Le 25 mars, le jour même de nos premières reconnaissances en avant de la colonie, ils s’étaient emparés de bons chevaux paraguéens, et, sachant bien le sort qui les attendait s’ils se laissaient reprendre, ils s’étaient hasardés, cheminant par des détours, la nuit, et de bois en bois, dans la direction de la frontière ; y étant parvenus, ils avaient traversé l’Apa heureusement, puis, laissant à droite la route de la colonie et s’élevant au nord vers la ferme du Jardin, ils en redescendaient pour se réunir à nous.

Le colonel prit alors à part, dans sa baraque, l’un d’entre eux, qui n’était autre que le fils du guide Lopès. C’était un jeune homme de bonne mine qui paraissait tenir de son père pour l’intelligence et la réserve. L’entretien porta naturellement sur les renseignements que lui et son beau-frère Barbosa pouvaient donner relativement à la situation du Paraguay, à sa force appréciable, à ses moyens de résistance, et particulièrement à la frontière voisine. Les réfugiés répondirent que les fortifications sur l’Apa se composaient de simples palissades de bois commun, gardées par une centaine d’hommes à Bella Vista, sous le commandement du major Martino Urbiéta. Les autres forts étaient encore en pires conditions de défense ; mais le gouvernement paraguéen, sur les avis qui lui avaient été donnés, s’était engagé à pourvoir tout prochainement et à envoyer des renforts, enjoignant, jusqu’à leur arrivée, de se retirer devant l’attaque, en détruisant tout ce qu’on ne pourrait emporter. Ils ajoutèrent que le découragement était général dans l’intérieur du pays, et qu’on y croyait de moins en moins à une heureuse issue de la guerre. Cependant la résolution de se défendre jusqu’à la dernière extrémité n’en était pas affaiblie ; le respect pour le président, — el Supremo, — dont on ne prononçait le nom qu’en se découvrant, était toujours le même.

Aussitôt que ces nouvelles se furent répandues dans le camp, il n’y eut plus qu’un cri : « Marchons sur l’Apa ! » L’enthousiasme était au comble, et les plus prudents se laissèrent entraîner par l’excitation passionnée des groupes qui se formaient de tous côtés.

En ce moment on annonça le retour du bataillon no 17, qui avait accompagné le vieux Lopès.
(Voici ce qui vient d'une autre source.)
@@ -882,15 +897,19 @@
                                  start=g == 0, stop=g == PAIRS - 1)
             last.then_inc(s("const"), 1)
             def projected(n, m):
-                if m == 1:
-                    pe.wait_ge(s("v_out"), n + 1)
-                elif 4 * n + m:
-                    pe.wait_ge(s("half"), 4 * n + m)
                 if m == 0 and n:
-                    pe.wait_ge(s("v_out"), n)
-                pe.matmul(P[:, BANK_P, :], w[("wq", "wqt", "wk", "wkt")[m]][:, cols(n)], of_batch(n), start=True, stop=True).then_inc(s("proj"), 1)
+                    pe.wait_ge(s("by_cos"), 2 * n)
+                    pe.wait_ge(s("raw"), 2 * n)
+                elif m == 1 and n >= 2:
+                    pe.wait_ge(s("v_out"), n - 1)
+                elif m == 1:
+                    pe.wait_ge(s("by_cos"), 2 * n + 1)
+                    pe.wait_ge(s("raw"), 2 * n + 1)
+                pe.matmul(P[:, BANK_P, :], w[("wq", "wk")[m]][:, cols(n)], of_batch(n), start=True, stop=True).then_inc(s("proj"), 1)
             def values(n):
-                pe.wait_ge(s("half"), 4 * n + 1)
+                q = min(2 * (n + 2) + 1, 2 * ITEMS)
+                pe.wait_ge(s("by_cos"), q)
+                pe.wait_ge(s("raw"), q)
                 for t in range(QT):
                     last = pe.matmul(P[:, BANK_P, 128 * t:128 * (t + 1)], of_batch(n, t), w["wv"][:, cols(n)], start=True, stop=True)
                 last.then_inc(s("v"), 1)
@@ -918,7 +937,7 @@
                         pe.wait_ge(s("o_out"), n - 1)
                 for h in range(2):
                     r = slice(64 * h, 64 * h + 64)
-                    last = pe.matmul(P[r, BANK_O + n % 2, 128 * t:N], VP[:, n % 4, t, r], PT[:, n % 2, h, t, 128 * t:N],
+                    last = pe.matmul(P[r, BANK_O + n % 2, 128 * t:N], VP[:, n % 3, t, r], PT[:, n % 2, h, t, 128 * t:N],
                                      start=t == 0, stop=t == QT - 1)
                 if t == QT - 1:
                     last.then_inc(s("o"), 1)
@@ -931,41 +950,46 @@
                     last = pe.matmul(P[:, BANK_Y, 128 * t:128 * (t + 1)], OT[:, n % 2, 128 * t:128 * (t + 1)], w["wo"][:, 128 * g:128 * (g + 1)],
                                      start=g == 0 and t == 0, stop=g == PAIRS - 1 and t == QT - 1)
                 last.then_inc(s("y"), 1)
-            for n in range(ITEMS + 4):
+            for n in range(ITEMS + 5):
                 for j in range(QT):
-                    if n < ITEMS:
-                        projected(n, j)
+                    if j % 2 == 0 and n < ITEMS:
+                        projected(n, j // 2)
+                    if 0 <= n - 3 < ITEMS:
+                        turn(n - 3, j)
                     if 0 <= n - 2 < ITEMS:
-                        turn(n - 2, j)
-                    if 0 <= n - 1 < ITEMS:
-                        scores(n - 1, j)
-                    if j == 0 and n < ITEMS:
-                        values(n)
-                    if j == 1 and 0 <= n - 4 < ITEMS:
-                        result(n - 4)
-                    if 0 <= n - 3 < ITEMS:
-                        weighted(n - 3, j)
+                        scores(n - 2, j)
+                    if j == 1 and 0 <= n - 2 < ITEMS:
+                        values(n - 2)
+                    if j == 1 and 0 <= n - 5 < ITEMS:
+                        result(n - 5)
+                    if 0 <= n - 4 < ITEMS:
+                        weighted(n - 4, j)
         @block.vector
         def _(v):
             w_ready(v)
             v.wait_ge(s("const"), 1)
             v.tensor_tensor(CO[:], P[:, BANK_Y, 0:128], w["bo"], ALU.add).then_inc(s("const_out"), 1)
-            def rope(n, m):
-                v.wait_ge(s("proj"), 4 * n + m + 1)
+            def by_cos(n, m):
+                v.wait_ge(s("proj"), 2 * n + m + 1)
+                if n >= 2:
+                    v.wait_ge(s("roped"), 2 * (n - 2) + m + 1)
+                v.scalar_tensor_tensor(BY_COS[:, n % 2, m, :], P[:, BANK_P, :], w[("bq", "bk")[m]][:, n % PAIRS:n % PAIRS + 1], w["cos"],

Assister à la première entrevue du père et du fils aîné qu’il retrouvait, c’était le désir de tout le monde.

Notre guide avait appris la grande nouvelle en passant par les avant-postes. Il arrivait pâle, les yeux humides, vers son fils qui, l’attendait respectueusement, tête nue. Le père ne descendit pas de cheval, tendit sa main droite tremblante, que le fils baisa ; puis le vieux guide donna par signe sa bénédiction, et passa sans avoir dit un seul mot.

C’était une scène patriarcale, et le cœur de l’homme étant toujours sensible aux grandes choses, nous nous regardions d’un air étonné et comme nous demandant les uns aux autres si ce n’est pas faiblesse à des soldats de ne pas pouvoir toujours retenir leurs larmes.
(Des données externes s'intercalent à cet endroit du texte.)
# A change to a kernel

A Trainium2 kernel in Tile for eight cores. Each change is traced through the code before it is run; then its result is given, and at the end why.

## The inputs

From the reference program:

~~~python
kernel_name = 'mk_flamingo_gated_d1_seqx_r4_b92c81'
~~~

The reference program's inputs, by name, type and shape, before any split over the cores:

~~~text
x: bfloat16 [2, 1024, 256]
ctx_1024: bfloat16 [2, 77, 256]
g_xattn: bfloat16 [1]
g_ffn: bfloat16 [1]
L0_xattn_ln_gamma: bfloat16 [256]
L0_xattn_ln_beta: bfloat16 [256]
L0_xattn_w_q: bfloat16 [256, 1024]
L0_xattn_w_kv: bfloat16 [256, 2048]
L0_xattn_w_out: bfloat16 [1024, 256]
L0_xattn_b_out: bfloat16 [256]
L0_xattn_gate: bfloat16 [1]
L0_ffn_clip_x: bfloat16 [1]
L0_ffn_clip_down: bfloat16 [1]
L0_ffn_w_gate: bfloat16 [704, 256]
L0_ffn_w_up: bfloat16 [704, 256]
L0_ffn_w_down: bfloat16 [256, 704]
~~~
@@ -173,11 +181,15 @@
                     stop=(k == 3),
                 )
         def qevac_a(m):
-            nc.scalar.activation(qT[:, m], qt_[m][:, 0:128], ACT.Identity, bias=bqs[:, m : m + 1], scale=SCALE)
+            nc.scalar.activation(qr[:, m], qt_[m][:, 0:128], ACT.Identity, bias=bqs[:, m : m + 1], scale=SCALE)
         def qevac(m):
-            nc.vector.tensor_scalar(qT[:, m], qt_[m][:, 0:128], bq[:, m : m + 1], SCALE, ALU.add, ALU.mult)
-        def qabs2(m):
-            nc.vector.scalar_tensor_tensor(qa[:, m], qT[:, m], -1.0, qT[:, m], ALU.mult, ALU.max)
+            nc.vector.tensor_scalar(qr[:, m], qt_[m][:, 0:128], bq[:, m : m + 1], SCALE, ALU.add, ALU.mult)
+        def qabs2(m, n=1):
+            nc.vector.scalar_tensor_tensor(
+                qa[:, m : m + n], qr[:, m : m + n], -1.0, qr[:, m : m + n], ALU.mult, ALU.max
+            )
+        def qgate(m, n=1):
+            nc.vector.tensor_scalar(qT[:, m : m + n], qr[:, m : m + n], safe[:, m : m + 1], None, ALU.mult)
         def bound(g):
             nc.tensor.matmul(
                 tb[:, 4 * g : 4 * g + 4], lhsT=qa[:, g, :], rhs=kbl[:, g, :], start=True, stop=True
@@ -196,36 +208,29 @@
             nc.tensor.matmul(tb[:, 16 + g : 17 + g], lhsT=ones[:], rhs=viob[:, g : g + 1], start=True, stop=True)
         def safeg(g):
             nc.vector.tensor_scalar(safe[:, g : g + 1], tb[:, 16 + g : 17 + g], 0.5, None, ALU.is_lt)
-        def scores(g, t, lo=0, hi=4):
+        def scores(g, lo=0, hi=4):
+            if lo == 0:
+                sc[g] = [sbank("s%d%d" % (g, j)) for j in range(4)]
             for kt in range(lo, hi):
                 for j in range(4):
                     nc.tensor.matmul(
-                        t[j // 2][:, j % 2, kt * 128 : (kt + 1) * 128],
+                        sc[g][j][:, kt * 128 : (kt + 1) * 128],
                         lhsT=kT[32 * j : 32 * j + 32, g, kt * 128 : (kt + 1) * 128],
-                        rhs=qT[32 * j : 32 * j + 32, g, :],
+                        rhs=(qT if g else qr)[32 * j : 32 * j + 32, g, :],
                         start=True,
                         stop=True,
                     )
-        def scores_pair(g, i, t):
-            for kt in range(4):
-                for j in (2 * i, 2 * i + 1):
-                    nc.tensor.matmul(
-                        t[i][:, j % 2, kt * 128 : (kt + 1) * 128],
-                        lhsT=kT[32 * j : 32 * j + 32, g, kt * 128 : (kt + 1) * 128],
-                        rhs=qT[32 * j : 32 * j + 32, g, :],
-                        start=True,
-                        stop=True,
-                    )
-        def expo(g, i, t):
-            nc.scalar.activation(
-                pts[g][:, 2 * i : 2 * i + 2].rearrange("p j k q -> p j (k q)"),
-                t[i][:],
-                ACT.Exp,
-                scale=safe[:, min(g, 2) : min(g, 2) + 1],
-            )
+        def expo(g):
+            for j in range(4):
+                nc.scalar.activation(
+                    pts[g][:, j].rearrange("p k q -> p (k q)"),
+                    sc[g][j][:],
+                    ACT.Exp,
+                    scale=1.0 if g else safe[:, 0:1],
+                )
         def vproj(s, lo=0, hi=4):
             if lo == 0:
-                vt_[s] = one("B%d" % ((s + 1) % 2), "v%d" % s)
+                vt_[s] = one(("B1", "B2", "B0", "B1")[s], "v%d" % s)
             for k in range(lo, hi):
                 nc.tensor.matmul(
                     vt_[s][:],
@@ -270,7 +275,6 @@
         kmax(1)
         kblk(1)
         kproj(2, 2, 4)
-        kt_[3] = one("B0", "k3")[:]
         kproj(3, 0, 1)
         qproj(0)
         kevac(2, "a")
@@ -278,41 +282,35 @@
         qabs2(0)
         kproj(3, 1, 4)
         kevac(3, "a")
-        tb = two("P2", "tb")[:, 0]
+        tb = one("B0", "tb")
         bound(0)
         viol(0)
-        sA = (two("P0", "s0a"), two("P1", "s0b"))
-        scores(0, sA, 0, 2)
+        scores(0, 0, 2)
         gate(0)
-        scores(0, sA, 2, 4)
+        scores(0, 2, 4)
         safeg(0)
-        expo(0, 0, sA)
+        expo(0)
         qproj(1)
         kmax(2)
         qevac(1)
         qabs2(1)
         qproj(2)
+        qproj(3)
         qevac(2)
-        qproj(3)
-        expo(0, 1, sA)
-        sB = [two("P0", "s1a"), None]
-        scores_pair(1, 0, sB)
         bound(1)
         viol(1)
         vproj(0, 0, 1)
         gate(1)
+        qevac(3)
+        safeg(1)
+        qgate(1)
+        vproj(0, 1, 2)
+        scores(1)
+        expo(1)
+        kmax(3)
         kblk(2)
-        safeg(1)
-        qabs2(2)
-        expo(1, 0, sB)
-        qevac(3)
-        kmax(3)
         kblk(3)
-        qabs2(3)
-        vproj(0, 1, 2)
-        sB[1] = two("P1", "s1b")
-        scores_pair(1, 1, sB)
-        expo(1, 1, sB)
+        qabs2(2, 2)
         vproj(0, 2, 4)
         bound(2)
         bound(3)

Quelle émotion ne devait pas ressentir le vieillard en revoyant son fils échappé aux mains de l’ennemi ! Quelle douleur aussi de songer que les autres membres de la famille restés en captivité avaient perdu leur plus vaillant défenseur !

Quand nous lui en parlâmes, il aspira une longue prise de tabac et nous dit : « C’est Dieu qui fait tout. Dieu l’a voulu ! J’ai été heureux autrefois, j’ai eu une maison, une famille. Aujourd’hui je couche à la pluie, je suis seul, je mange ce que me donne la charité. »

« Mais nous allons trouver des maisons à Bella Vista, lui répondîmes-nous ; vous avez auprès de vous votre fils et votre gendre. Vous mangez avec des amis, et c’est vous qui leur donnez la chair de vos troupeaux. » Il secoua la tête avec un sourire mélancolique : « Ce ne sera plus jamais ma ferme du Jardin. »

Cependant le colonel, après s’être entendu avec Barbosa sur les moyens de tirer encore du bétail des prairies de son beau-père, ordonna la marche en avant.